Multivariate logistic regression (odds ratio, ±95% CI, P value) was performed to identify the effect of age, [OR = 2; CI, 1.067 to 1.252; P = .001) diabetes, (OR = 3.5; CI, 0.002 to 0.322; P = .0001), preoperative heart rate (OR = 1.7; CI, 0.981 to 1.068; P = .004), ejection fraction (OR = 3.9; CI, 0.579 to 0.809; P = .01), postoperative bleeding, (OR = 2; CI, 0.00 to 4.633; P = .003), Shock (OR = 3.5; CI, 0.02 to 4.64; P < .001 ventilator time, (OR = 3.2; CI, 1.012 to 1.82; P = .003). Sensitivity was 89.5%, specificity was 94.6%, positive predictive value was 89.5%, and negative predictive value was 94.6%. Of these predictor variables: age, diabetes mellitus, LA volume, ejection fraction, E/A ratio and ventilation time were found to be significant.

Discussion

Atrial fibrillation is considered the commonest arrhythmia after cardiac surgery. It has an impact on the clinical situation, hemodynamic stability, thromboembolic events, the hospital stay as well as a direct impact on hospital cost [4]. AF is a main contributing factor for increasing postoperative morbidity and mortality [3, 4].

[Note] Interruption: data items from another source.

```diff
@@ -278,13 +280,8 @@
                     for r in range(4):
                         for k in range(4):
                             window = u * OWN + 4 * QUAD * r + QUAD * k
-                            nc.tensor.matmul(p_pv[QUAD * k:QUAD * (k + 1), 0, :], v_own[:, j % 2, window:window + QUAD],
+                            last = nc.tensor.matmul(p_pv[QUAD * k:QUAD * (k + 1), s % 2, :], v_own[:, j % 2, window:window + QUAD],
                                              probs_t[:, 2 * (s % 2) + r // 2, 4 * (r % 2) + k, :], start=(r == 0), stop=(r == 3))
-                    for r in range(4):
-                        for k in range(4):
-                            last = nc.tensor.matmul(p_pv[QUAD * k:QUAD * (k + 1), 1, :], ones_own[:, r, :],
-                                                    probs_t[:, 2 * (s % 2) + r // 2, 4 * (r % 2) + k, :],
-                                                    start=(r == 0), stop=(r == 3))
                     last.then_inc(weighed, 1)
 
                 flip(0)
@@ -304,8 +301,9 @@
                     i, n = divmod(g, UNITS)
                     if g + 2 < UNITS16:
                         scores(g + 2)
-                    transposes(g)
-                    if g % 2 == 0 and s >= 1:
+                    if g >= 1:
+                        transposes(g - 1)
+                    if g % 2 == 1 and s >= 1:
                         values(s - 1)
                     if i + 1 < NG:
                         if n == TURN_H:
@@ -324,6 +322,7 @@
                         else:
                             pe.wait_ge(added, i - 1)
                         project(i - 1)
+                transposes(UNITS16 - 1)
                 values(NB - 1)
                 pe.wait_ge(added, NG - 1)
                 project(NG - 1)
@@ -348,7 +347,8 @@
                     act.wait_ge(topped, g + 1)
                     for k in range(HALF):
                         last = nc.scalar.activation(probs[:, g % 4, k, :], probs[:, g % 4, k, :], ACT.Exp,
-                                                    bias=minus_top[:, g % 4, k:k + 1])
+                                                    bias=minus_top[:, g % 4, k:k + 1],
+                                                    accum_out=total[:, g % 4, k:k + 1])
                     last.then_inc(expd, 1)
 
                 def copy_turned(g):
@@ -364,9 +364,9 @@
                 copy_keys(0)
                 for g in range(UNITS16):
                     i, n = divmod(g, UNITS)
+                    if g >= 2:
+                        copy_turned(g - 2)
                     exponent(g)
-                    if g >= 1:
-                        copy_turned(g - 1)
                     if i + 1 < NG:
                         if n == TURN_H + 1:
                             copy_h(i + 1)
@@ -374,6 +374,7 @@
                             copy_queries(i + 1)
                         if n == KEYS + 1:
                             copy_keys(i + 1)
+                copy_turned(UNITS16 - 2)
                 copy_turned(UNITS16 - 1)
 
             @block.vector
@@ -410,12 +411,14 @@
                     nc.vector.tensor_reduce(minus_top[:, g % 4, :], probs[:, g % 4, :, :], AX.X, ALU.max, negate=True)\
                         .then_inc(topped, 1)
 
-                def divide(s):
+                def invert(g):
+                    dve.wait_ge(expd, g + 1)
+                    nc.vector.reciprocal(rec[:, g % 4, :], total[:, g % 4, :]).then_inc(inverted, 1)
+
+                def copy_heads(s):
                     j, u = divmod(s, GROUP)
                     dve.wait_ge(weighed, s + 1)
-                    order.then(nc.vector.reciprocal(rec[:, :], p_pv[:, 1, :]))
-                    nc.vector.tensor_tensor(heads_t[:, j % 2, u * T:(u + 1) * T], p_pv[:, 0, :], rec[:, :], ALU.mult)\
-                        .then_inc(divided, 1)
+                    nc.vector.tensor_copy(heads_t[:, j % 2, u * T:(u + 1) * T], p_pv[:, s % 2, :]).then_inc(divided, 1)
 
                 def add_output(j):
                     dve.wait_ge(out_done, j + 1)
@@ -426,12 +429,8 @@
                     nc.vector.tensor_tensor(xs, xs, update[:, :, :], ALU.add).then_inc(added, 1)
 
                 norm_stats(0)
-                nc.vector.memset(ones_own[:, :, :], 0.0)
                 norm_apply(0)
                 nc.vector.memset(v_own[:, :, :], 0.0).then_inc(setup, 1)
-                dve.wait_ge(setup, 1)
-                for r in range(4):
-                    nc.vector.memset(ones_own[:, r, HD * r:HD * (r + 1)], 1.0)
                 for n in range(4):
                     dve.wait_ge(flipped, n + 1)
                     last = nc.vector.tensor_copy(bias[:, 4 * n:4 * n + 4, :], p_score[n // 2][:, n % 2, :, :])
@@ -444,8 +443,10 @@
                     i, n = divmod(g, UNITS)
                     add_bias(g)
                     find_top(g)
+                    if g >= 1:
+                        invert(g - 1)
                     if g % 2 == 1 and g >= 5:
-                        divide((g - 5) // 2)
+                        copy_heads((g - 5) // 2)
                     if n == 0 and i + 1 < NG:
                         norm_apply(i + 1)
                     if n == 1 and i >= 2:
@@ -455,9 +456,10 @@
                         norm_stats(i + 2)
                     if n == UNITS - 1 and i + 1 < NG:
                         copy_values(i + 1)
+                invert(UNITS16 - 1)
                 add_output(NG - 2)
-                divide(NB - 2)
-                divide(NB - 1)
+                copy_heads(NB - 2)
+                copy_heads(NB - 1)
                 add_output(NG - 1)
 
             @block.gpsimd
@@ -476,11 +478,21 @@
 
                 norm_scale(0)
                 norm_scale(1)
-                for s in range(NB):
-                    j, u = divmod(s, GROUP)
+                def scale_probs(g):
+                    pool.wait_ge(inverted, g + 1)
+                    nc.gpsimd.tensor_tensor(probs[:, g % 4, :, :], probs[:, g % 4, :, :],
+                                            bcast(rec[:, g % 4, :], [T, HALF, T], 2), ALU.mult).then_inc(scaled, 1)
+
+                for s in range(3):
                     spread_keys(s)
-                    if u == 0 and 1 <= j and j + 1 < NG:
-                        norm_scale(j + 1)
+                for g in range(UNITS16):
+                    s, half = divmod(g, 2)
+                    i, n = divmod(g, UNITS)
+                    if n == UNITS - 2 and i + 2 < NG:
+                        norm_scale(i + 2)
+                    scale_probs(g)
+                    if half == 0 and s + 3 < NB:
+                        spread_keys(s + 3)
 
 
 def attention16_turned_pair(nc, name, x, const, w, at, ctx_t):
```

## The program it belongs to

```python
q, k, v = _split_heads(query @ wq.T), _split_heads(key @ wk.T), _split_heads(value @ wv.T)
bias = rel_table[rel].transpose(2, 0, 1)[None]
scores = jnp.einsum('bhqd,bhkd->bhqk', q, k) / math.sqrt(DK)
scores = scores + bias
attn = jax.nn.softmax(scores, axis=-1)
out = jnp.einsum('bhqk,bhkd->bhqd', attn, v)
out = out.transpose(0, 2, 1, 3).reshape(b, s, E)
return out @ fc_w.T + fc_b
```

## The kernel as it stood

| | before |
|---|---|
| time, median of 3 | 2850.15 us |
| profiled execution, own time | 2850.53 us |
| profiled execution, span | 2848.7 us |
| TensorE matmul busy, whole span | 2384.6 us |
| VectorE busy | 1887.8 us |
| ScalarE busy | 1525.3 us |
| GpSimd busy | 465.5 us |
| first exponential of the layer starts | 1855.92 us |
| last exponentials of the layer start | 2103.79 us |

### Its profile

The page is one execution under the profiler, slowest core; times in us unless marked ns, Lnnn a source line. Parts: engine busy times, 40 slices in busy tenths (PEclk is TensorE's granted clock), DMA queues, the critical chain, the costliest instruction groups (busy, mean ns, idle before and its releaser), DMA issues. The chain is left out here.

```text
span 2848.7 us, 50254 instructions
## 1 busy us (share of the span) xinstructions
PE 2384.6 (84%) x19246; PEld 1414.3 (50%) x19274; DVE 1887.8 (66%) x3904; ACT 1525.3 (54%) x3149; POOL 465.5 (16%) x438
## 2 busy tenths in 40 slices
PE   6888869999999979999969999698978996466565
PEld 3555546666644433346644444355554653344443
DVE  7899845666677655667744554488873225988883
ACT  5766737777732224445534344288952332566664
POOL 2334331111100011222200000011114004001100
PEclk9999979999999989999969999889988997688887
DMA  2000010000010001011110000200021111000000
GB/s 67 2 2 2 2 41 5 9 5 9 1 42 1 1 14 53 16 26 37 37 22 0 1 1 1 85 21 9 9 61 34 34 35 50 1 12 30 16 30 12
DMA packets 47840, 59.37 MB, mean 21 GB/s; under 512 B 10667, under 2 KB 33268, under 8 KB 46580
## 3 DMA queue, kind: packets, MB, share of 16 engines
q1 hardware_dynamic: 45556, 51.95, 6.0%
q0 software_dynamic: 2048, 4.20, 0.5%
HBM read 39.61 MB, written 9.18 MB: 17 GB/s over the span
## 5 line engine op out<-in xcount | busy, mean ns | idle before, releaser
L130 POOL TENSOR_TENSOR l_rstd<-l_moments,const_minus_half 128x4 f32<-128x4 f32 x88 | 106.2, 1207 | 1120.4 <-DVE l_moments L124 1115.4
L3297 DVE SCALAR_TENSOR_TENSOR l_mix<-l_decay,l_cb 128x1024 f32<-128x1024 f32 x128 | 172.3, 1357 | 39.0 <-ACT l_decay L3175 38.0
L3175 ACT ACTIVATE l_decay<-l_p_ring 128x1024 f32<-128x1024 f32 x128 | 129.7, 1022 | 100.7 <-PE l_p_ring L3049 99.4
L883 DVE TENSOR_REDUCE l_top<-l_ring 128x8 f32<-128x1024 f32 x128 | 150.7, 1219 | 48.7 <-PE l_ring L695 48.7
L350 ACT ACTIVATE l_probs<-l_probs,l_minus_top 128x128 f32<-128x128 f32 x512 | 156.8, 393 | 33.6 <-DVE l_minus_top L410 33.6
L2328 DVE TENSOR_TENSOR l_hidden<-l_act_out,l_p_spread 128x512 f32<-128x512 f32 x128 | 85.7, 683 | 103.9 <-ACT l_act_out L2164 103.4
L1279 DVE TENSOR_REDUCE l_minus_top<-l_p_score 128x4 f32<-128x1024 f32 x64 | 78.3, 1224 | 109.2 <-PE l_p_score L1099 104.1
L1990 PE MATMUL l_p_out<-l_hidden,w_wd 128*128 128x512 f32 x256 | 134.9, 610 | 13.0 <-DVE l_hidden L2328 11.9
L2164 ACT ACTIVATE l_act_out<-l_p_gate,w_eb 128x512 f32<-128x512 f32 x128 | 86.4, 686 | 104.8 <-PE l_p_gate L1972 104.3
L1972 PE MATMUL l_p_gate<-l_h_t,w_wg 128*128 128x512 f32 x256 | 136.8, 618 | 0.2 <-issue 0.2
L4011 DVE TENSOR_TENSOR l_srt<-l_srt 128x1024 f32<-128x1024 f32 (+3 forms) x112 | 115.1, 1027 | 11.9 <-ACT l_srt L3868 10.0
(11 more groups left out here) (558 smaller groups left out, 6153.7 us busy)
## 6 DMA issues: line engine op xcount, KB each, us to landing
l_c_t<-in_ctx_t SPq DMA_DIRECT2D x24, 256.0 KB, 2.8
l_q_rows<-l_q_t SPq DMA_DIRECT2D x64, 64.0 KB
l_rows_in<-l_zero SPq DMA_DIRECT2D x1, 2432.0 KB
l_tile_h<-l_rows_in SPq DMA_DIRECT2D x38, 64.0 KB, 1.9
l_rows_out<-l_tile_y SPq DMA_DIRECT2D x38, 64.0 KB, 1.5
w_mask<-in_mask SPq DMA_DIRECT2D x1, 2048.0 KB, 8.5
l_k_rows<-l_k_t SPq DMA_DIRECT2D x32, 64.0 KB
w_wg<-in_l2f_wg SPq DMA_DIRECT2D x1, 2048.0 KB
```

Despite advances in techniques of surgery, CPB, and cardioplegic arrest, the occurence of post cardiac surgeries AF has significantly increased [9]. This happened because of patients, tend to be older and iller, with a great frailty index, and this high-risk subgroup is more liable for complications. It is also of note that, the use of telemetry (continuous ECG monitoring) has improved its early detection [10]. Abundant studies were implemented to identify the predictors of atrial fibrillation for the creation of an atrial fibrillation risk score. In this retrospective research, we are trying to investigate the perioperative predictors of AF for our patients with on-pump CABG [10, 11].

The increasing incidence of AF after heart procedures is yet to be elucidated; many factors were contemplated to work in the pathogenesis of postoperative AF like changes of the atria (increased fibrosis and atrial dilatation). These changes are thought because of age, mechanical damage, volume overload, intraoperative atrial ischemia, electrolyte imbalances, hypertension and pericardial lesions (pericarditis) [4]. Additionally, the significant rise in the perioperative sympathetic tone, plays a major role in the development of AF. [9] All the above mentioned factors when occurring alone or in different combinations result in a high likelihood of development of POAF.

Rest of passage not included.